Politicians play politics, even in the ethics process


“Now is not the time to play politics simply because an election is looming in a few weeks,” Sen. Susan Collins said as she cast a vote to filibuster the defense authorization bill that contained a repeal of Don’t Ask Don’t Tell, a measure that she supported.

I saw this line last week as I watched the usually somnolent and despairing Inside Washington hosted by Gordon Peterson on PBS. Peterson immediately echoed my own thoughts upon hearing Collins’ predictable pronouncement. And I paraphrase, “Right before an election seems like the best time to play politics to me.”

This is sort of the no s— statement of past thirty years, where all pundits and politicians bemoan politics as they practice it. It’s also an acknowledgment that Sen. Collins’ statement itself is a political play. All politics is political and all politicians practice politics. Everyone should know this by now and stop complaining about politicians being political.

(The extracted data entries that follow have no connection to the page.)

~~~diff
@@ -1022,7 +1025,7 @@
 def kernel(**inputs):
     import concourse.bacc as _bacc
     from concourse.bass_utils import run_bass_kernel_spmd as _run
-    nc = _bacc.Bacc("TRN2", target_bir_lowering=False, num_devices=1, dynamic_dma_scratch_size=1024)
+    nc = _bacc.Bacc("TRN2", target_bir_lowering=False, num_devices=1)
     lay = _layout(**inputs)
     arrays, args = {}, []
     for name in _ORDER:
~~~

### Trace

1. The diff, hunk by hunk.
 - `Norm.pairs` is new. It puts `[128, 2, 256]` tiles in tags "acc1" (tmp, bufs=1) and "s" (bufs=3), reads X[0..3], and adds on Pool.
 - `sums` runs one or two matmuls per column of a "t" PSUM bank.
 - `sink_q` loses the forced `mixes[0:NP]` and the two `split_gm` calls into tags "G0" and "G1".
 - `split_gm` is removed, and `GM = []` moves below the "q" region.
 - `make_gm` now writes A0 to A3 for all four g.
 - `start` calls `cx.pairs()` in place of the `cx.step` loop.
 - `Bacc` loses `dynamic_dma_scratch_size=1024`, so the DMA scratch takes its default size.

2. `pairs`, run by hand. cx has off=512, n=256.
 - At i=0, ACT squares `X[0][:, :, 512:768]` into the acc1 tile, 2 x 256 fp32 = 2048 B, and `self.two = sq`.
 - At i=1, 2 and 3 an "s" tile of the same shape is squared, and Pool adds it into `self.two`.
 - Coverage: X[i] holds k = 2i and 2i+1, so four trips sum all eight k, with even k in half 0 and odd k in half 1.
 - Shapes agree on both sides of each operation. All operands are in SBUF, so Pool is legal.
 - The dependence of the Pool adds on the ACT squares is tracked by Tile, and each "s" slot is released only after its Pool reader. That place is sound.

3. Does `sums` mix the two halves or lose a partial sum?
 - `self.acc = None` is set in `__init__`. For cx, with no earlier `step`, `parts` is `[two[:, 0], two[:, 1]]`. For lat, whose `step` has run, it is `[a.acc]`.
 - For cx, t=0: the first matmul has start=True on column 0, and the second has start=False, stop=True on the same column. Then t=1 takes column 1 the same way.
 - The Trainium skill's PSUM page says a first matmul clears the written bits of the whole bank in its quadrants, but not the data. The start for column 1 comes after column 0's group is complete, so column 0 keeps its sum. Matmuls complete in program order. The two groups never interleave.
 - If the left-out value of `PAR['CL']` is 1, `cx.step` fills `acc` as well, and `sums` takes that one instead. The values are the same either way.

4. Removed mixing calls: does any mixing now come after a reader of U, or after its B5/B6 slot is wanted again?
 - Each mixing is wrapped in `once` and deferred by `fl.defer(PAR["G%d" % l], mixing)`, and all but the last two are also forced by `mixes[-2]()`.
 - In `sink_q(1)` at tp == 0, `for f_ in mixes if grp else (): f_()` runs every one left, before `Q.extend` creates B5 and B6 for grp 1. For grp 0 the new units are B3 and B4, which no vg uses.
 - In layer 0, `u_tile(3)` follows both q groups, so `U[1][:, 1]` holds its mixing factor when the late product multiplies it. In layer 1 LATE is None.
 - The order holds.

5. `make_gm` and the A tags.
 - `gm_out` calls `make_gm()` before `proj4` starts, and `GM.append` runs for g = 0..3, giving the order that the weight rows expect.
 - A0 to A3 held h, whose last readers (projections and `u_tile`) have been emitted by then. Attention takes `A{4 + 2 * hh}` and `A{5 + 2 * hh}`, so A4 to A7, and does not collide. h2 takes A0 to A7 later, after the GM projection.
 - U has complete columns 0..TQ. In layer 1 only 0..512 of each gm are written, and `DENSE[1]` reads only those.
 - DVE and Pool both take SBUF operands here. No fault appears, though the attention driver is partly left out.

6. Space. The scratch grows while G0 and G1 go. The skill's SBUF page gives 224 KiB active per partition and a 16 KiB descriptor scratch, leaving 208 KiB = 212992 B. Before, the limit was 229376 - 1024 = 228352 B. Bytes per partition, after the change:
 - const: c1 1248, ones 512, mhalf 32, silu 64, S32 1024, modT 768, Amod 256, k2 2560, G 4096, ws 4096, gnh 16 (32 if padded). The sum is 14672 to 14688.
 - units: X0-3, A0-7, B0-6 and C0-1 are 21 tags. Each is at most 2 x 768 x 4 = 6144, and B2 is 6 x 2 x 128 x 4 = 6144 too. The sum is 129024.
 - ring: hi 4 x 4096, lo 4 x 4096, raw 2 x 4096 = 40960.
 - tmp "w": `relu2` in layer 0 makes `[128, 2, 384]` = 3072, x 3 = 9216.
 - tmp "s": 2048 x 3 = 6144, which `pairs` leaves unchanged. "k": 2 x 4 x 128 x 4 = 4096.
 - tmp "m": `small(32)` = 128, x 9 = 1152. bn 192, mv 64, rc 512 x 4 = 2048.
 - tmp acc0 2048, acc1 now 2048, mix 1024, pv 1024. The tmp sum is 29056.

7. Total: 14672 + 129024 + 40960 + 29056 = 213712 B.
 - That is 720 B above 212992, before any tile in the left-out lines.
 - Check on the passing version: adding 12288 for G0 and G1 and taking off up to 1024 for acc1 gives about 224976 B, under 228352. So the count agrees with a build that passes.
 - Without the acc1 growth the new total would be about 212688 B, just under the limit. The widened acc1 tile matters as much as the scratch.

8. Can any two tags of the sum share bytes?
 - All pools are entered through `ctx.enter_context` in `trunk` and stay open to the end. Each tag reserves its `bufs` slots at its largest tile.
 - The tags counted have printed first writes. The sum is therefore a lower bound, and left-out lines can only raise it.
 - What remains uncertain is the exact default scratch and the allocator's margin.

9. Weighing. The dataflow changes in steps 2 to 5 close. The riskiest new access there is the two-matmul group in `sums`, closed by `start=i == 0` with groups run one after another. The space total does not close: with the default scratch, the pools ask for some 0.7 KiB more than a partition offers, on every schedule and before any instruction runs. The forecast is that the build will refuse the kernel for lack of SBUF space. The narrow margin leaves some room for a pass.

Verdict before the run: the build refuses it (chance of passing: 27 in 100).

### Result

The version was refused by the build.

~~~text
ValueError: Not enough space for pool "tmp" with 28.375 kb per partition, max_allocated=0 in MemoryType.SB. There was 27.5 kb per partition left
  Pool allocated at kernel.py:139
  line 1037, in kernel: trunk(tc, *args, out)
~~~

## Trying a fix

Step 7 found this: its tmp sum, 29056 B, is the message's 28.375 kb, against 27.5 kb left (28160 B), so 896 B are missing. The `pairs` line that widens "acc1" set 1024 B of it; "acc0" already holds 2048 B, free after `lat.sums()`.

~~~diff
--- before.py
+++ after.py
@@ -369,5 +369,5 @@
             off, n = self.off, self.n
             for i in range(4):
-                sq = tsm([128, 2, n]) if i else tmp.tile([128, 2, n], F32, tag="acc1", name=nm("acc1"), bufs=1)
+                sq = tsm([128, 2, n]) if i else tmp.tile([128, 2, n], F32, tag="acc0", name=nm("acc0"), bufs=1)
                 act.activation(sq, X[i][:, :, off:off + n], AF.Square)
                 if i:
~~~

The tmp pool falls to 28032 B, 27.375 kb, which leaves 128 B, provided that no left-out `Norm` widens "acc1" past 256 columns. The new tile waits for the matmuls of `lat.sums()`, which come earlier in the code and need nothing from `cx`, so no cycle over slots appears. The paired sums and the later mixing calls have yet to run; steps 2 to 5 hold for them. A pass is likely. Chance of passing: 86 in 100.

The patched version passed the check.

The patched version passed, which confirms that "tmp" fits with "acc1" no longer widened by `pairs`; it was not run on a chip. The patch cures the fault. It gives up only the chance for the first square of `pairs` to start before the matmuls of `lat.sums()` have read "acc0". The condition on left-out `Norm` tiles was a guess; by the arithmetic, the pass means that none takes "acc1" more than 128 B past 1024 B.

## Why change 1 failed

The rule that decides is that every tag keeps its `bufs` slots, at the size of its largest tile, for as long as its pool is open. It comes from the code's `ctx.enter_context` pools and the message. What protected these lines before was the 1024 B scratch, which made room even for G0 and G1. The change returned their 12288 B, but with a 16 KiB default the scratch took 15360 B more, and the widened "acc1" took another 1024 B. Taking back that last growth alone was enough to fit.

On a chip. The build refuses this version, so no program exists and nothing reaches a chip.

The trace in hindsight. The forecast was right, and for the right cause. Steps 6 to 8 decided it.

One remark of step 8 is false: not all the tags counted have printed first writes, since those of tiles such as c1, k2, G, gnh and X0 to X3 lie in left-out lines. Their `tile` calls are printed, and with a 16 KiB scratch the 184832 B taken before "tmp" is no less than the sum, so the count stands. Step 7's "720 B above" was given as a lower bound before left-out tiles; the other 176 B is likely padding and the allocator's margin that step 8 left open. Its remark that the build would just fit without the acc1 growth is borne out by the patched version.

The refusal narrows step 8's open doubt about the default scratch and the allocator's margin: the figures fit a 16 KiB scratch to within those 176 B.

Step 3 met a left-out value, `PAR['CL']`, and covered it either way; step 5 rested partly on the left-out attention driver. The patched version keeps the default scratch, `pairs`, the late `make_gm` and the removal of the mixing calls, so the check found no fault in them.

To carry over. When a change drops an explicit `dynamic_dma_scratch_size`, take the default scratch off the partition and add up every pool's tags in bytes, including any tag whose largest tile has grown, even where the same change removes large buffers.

That being said, I come to the Republicans on the House Ethics Committee playing politics right before an election. Committee Republicans are demanding that Chair Zoe Lofgren hold ethics trials for embattled congressmen Charlie Rangel and Maxine Waters. This public call is a serious break in committee decorum and represents an attempt to politicize the ethics trials even more than they already have been.

The Democrats, of course, postponed the trials for political reasons too. Do you think that the Democrats want to go into the toughest election they’ve faced in sixteen years with two prominent members facing trials and verdicts? Hell no! So they postpone the trials, which makes the Republicans try to make some noise off of it.

Politicians playing politics. Get used to it.

Now I’m not going to condemn the political maneuvering here, but I will point out the obvious. A congressional ethics process that relies on self-regulation will ultimately reach undesirable conclusions that increase cynicism in the public and reduce trust in our elected officials. The process will also, invariably, become mucked up by politics as these are politicians judging other politicians, sometimes of the opposing party.

The Office of Congressional Ethics, an independent body that members of both parties are unhappy with, is already working to increase the accountability of the ethics process. Instead of bemoaning accountability and a stable ethics process, lawmakers should embrace it by maintaining and expanding the Office of Congressional Ethics.

My colleague Lisa Rosenberg wrote about the need to double the office’s budget next year, “As Congress struggles to redeem its reputation in the eyes of the public, it should be loathe to return to the days when representatives were solely responsible for policing their own. Both parties should demonstrate their commitment to transparency and accountability by giving the OCE the power and the budget to continue the good work it has begun.”

Seeing how the ethics process can be so quickly fouled by politics, it’s time for both parties to help increase the independence of ethics oversight.